Green Inferno: Tesla Battery Catches Fire in California Causing Shelter-In-Place

A Tesla Megapack battery caught fire at PG&E’s Elkhorn Battery Storage facility in Monterey County, California. A shelter-in-place advisory was in place for 12 hours due to fears of toxic smoke from the fire caused by Elon Musk’s battery system, with county officials announcing that even though the fire was “fully controlled” by 7:00 p.m. PT, “smoke may still occur in the area for several days.”

Monterey County Sheriff’s Office, North County Fire Protection District, and Pacific Gas & Electric had all issued a shelter-in-place advisory for nearby areas, including an interactive map showing which areas are affected and closing roads for over 12 hours.

Local residents were told to shut all windows and turn off ventilation systems due to the hazardous waste material that may have entered the atmosphere due to the Tesla Megapack fire.

Also this week, but so much worse:

Electric scooter battery fire kills 8-year-old in US

New York: Amid the fires and explosions in electric two-wheelers continue unabated, a new report has claimed that an 8-year-old girl died after an electric scooter battery sparked a fire in the US.

According to the authorities, the death of Stephanie Villa Torres in New York City was at least the third time in a little over a year that a fatal fire in the city has been linked to a scooter battery, reports CBS News.

 

Just a random tweet last week on the joy of rapid e-bike discharging at home. What would you do?

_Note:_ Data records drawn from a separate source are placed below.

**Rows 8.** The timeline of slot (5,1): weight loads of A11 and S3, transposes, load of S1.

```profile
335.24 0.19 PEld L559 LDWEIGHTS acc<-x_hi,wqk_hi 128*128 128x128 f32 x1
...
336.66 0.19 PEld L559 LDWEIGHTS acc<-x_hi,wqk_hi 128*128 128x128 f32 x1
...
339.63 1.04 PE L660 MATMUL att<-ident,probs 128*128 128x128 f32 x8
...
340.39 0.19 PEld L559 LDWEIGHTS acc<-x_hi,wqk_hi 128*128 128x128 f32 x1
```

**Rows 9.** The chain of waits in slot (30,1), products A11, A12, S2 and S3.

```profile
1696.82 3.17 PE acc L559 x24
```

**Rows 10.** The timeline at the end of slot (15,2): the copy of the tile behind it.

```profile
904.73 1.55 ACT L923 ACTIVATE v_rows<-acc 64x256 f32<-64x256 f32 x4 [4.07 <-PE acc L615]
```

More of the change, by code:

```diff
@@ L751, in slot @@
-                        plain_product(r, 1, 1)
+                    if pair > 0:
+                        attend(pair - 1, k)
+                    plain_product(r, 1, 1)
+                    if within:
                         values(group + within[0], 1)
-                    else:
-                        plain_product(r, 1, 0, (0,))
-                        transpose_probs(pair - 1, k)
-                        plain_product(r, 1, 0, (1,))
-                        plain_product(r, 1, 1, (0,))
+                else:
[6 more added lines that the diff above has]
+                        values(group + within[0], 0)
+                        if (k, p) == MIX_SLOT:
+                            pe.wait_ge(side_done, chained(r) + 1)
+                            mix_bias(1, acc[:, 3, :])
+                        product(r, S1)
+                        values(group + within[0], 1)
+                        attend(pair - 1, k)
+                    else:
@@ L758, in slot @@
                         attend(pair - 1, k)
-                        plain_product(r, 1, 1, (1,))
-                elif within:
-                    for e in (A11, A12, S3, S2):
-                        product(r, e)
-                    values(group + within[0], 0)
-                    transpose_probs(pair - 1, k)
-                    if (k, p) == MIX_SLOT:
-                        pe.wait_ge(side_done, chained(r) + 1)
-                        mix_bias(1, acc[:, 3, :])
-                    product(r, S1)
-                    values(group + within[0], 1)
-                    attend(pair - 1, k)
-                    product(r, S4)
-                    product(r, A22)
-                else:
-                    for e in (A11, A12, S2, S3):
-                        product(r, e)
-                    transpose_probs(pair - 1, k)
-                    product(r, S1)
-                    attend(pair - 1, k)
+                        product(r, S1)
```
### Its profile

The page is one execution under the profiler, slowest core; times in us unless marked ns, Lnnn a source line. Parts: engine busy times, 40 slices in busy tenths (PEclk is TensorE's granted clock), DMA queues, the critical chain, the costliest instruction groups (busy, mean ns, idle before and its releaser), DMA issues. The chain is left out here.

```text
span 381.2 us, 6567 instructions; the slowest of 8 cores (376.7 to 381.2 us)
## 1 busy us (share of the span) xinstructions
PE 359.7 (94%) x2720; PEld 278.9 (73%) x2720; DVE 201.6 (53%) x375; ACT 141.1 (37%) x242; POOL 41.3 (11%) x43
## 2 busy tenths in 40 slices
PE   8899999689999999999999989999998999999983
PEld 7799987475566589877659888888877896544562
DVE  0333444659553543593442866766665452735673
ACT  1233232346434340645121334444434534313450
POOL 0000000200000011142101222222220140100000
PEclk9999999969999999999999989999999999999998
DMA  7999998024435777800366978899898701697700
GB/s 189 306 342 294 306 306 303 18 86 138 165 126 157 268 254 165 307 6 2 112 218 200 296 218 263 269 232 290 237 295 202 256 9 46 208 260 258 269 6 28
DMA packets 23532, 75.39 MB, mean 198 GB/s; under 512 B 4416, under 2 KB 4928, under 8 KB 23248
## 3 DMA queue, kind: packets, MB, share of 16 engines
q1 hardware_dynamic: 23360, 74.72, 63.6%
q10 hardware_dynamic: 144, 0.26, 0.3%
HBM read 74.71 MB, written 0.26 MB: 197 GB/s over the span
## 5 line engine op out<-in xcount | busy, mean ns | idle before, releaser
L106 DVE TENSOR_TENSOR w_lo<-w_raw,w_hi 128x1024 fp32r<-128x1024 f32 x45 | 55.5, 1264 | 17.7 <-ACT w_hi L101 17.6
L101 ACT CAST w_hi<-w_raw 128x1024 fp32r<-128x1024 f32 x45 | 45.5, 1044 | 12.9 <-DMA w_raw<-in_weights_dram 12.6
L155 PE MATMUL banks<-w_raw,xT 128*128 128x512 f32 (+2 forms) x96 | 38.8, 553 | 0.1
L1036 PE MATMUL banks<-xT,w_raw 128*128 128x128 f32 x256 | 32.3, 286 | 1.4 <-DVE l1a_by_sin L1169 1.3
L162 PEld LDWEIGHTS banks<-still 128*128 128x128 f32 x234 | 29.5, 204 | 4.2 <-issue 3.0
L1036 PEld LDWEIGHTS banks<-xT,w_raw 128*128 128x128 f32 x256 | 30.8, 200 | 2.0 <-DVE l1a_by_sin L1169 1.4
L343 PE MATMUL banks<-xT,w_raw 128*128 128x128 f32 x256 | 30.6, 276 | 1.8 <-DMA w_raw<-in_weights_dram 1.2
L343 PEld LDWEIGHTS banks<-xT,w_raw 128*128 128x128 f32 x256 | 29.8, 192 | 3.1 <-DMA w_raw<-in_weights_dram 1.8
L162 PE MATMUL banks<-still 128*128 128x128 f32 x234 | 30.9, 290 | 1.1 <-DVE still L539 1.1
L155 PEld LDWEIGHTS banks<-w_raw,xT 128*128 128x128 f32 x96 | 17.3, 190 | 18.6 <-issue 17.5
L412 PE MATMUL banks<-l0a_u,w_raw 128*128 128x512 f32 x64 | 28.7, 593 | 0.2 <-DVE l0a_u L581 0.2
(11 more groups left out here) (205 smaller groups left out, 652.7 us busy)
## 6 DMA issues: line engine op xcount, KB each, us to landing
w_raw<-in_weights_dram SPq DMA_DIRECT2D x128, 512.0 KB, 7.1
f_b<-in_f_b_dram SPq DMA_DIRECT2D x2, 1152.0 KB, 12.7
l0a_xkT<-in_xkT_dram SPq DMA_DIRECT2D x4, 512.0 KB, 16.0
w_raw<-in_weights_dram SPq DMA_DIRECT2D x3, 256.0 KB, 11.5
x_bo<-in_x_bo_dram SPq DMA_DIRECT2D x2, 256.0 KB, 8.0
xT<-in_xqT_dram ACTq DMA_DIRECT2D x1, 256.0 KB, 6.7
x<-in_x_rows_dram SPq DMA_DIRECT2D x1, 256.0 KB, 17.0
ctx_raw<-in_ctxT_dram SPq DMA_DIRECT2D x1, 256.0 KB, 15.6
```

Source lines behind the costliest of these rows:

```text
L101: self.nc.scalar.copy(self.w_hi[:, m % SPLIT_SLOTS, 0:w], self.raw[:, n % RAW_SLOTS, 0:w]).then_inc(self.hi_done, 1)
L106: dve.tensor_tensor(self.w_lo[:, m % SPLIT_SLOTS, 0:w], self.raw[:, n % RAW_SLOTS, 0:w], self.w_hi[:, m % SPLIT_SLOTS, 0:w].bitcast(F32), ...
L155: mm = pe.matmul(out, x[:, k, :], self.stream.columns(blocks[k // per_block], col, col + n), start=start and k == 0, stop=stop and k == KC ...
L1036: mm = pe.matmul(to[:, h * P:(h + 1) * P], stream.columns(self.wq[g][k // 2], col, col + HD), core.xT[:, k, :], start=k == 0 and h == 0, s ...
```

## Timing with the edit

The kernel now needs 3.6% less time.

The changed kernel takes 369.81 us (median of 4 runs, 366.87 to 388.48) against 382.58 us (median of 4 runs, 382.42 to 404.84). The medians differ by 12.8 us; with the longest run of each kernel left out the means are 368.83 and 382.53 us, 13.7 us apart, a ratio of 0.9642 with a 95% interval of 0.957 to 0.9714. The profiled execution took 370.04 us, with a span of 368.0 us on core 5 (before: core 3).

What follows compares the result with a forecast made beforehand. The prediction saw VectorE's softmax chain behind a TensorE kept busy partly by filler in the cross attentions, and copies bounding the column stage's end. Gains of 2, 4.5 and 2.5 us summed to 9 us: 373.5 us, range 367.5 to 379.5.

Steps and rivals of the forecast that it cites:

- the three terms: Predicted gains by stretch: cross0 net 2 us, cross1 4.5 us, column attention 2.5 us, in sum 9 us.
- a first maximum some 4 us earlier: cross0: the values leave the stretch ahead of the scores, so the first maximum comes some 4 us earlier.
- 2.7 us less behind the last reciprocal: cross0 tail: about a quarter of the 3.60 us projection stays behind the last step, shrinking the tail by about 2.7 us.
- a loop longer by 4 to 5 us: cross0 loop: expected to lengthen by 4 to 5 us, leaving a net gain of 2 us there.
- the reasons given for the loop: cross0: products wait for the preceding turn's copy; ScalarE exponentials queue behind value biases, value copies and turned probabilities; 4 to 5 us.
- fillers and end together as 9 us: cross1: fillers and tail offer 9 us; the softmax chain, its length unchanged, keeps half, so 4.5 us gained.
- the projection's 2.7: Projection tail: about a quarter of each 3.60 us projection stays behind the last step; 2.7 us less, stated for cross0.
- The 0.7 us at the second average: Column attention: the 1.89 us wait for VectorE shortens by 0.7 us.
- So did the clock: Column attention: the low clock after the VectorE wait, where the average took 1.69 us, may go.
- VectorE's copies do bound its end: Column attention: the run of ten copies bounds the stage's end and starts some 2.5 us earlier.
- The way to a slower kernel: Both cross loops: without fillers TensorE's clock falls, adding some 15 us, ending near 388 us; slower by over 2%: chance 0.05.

Start planning those emergency fire drills now, buy a fire resistant cabinet, or rewire your woodstove so you can charge your batteries in it. Don’t we love the smell of burning lithium in the morning?

Time to store electric bombs outside the house.

h/t Lance

9.8 out of 10 based on 58 ratings

38 comments to The clean green future where you’re locked indoors due to toxic electrical battery smoke

  • #

    So true. You are far far better being outside with Mother Nature enjoying Life. Being inside and Locked Down NO.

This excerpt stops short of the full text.